The drawings show an embodiment of a rotating device for a cultivator according to the present invention. FIG. 1 is an overall side view of a cultivator equipped with the rotating device according to the present invention, and FIG. 6 is an explanatory view of the operation of the main part, FIG. 7 (a) is a side view of the main part showing the interlocking relationship with the tilling part rotary clutch mechanism, and FIG. 7 (b) is the same operation explanatory view as the above, FIG. 8 (a) ) To (b) are explanatory views of a main part showing the interlocking state of the side clutch lever and the lift lever, FIG. 9 is an explanatory view of the same as above, and FIG. 10 is an explanatory view of the operation of the reverse rotation switching restricting mechanism. In the figure, 1 ... cultivator, 6 ... transmission lever, 14 ... drive shaft, 15 ...
… Side clutch mechanism, 18,19 …… Side clutch lever, 20 …… Transmission shaft, 21a, 21b …… Clutch engagement part, 22,23
...... Reverse rotation transmission, 22a, 23a …… Reverse rotation clutch meshing part, 24,
25 …… Side clutch gear, 28 …… Reverse rotation drive sprocket, 39 …… Reverse rotation drive clutch mechanism, 40 …… Rotating arm,
42a, 42b ... lift lever, 46 ... tilling part rotary clutch mechanism, 61 ... reverse rotation switching restriction mechanism.

Claims (1)

[Scope of utility model registration request] 1. A drive shaft for transmitting engine output is provided with a reverse rotation drive clutch mechanism, and a transmission shaft provided at an intermediate position from the drive shaft to the axle is provided with a side clutch mechanism interlocked with operation of a side clutch lever. The reverse drive clutch mechanism and the side clutch mechanism are interlocked and connected via a reverse drive sprocket pivotally mounted on a transmission shaft, and one end of a rotating arm for turning the reverse drive clutch mechanism on and off is connected to a side clutch lever.
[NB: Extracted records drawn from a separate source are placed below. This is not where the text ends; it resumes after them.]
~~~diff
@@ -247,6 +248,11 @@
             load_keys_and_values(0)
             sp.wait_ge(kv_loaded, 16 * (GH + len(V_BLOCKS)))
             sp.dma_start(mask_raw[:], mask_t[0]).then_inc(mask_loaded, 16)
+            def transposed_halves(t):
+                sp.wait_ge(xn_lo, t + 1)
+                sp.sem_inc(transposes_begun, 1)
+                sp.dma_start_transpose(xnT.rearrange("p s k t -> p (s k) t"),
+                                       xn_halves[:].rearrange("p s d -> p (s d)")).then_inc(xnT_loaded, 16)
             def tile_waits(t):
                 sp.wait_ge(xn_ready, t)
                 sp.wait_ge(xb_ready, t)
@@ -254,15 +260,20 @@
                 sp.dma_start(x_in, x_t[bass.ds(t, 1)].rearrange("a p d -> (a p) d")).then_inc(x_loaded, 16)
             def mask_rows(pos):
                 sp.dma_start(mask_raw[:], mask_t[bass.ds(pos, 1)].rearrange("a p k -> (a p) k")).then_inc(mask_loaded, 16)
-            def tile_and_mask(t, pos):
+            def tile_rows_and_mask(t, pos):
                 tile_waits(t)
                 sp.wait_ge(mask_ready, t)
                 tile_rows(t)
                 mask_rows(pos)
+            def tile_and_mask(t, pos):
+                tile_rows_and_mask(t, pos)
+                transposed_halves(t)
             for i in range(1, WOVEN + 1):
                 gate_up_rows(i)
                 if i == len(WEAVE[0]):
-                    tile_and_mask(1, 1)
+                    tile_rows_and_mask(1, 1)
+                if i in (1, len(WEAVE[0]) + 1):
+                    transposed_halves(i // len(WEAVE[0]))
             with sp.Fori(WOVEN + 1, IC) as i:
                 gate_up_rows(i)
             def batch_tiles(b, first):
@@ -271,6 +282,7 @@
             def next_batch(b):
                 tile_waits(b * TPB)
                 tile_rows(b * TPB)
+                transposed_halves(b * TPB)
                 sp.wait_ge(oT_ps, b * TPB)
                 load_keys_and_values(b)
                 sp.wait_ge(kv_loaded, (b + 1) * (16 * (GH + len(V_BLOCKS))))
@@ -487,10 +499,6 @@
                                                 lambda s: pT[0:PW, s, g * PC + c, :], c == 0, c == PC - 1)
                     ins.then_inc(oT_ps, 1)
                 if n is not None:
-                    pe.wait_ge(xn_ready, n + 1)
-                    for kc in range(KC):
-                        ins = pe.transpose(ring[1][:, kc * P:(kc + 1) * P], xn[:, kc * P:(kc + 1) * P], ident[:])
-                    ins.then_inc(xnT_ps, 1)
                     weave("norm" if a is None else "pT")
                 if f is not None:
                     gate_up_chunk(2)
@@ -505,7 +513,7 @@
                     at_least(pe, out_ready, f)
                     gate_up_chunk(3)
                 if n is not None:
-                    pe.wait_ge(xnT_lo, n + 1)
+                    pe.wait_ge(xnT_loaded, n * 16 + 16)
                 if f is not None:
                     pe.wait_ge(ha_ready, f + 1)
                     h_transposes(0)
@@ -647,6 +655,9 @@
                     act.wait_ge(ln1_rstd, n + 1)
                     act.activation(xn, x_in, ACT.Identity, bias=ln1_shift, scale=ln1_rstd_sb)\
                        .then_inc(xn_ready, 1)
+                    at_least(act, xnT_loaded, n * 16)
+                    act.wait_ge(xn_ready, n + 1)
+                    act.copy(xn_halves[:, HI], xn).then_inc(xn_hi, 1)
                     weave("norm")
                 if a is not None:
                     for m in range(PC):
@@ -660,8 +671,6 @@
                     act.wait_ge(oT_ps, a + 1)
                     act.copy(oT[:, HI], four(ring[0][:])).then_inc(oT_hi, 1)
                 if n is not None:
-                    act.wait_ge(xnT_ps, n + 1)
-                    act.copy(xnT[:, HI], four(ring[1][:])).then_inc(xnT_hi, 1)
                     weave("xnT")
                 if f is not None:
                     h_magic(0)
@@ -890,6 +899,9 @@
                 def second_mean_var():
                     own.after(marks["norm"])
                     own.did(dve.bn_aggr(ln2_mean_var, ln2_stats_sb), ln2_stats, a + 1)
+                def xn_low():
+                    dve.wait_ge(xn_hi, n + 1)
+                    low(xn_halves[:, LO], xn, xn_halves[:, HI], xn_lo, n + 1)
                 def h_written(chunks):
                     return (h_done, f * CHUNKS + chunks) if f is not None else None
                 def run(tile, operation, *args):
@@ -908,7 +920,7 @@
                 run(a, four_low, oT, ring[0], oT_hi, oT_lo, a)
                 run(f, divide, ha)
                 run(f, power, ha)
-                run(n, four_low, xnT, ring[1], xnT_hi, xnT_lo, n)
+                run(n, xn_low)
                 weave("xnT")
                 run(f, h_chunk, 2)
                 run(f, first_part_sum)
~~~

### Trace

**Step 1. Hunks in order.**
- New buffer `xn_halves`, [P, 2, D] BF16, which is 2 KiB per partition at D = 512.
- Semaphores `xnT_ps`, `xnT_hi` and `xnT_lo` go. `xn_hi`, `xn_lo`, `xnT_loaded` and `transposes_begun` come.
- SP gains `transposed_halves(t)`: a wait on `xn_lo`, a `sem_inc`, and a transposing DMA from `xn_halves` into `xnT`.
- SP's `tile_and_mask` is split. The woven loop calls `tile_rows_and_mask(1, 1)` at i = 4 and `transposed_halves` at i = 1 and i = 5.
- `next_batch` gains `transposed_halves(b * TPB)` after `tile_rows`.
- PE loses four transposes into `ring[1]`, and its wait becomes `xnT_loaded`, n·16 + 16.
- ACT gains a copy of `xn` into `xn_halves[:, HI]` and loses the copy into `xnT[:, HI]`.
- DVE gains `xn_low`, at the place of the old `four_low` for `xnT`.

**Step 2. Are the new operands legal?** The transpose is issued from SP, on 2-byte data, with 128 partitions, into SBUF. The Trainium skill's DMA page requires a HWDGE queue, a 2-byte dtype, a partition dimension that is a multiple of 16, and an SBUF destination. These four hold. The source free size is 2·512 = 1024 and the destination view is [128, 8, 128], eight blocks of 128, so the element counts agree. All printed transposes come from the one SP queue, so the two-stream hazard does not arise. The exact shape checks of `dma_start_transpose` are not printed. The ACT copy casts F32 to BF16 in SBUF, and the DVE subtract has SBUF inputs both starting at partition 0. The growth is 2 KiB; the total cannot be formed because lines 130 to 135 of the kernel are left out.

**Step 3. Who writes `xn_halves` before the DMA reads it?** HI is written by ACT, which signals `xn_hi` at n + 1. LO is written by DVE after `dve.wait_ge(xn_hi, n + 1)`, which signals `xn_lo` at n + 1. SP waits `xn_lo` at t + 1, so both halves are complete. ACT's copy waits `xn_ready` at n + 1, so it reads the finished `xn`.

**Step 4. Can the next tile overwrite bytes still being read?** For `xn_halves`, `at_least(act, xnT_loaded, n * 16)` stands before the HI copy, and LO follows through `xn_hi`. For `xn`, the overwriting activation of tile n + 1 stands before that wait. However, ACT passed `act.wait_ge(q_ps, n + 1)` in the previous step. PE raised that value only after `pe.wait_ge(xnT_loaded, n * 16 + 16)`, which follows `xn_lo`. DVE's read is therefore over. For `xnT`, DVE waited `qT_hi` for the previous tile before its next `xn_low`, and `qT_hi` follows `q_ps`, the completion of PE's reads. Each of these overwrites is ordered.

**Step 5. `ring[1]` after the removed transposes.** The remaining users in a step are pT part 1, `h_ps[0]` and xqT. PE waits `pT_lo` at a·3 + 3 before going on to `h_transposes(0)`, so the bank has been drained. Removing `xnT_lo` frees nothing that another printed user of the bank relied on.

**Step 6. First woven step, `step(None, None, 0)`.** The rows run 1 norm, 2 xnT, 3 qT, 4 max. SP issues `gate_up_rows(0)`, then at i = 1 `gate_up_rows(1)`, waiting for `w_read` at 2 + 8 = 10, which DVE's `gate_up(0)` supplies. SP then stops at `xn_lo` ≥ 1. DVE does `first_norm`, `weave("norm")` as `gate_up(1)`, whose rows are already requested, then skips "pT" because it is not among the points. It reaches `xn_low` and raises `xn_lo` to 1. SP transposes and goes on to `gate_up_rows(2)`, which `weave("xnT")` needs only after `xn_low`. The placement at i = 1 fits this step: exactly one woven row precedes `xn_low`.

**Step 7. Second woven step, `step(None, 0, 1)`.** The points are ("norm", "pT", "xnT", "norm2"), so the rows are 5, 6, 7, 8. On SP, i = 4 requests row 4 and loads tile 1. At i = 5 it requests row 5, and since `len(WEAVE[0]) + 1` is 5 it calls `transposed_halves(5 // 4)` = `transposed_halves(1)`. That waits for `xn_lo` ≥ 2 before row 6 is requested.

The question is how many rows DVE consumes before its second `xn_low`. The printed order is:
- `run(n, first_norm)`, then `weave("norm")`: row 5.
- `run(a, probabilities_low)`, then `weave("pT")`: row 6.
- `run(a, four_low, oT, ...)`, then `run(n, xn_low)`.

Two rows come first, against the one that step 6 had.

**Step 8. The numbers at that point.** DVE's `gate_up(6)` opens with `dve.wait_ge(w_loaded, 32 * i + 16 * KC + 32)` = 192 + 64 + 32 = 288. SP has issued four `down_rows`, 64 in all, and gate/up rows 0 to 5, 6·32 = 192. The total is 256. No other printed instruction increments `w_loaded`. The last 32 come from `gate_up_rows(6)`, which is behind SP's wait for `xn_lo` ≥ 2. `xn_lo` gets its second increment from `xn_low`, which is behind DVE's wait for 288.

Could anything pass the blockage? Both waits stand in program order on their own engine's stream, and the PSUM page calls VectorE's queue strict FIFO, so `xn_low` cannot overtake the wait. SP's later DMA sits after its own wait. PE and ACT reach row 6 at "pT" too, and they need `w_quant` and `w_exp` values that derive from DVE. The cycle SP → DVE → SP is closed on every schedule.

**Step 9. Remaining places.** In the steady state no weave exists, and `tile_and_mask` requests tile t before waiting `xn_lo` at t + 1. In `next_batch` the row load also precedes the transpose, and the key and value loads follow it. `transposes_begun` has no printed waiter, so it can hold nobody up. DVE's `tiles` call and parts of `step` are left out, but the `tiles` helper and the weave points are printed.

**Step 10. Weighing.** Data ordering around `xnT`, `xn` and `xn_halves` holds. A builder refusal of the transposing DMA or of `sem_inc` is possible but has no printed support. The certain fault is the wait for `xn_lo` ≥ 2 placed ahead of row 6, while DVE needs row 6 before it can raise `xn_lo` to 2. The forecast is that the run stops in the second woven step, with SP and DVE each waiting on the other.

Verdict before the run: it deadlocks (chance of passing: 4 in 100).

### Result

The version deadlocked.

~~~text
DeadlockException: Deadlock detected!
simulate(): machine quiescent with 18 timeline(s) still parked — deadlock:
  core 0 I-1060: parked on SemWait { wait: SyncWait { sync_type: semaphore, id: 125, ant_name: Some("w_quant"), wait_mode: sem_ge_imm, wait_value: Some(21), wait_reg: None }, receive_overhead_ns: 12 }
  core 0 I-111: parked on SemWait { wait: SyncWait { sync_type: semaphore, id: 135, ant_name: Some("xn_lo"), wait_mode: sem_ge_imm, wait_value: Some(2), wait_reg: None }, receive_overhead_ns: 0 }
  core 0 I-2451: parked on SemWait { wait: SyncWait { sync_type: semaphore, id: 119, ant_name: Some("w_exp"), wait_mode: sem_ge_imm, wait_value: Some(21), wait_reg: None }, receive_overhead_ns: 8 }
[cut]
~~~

It is connected to a lift lever that rotates in conjunction with the cutting operation, the other end of the rotating arm is connected to the tilling part rotary clutch mechanism, and it is also connected to a reverse rotation switching restriction mechanism that is fixed by the speed change lever at the high speed position. , When operating the side clutch lever, only when the speed change lever is in the low speed position In conjunction with the operation, the tilling unit rotary clutch mechanism tiller times line device characterized by the switchably configured from the "filled" state to the "off" state.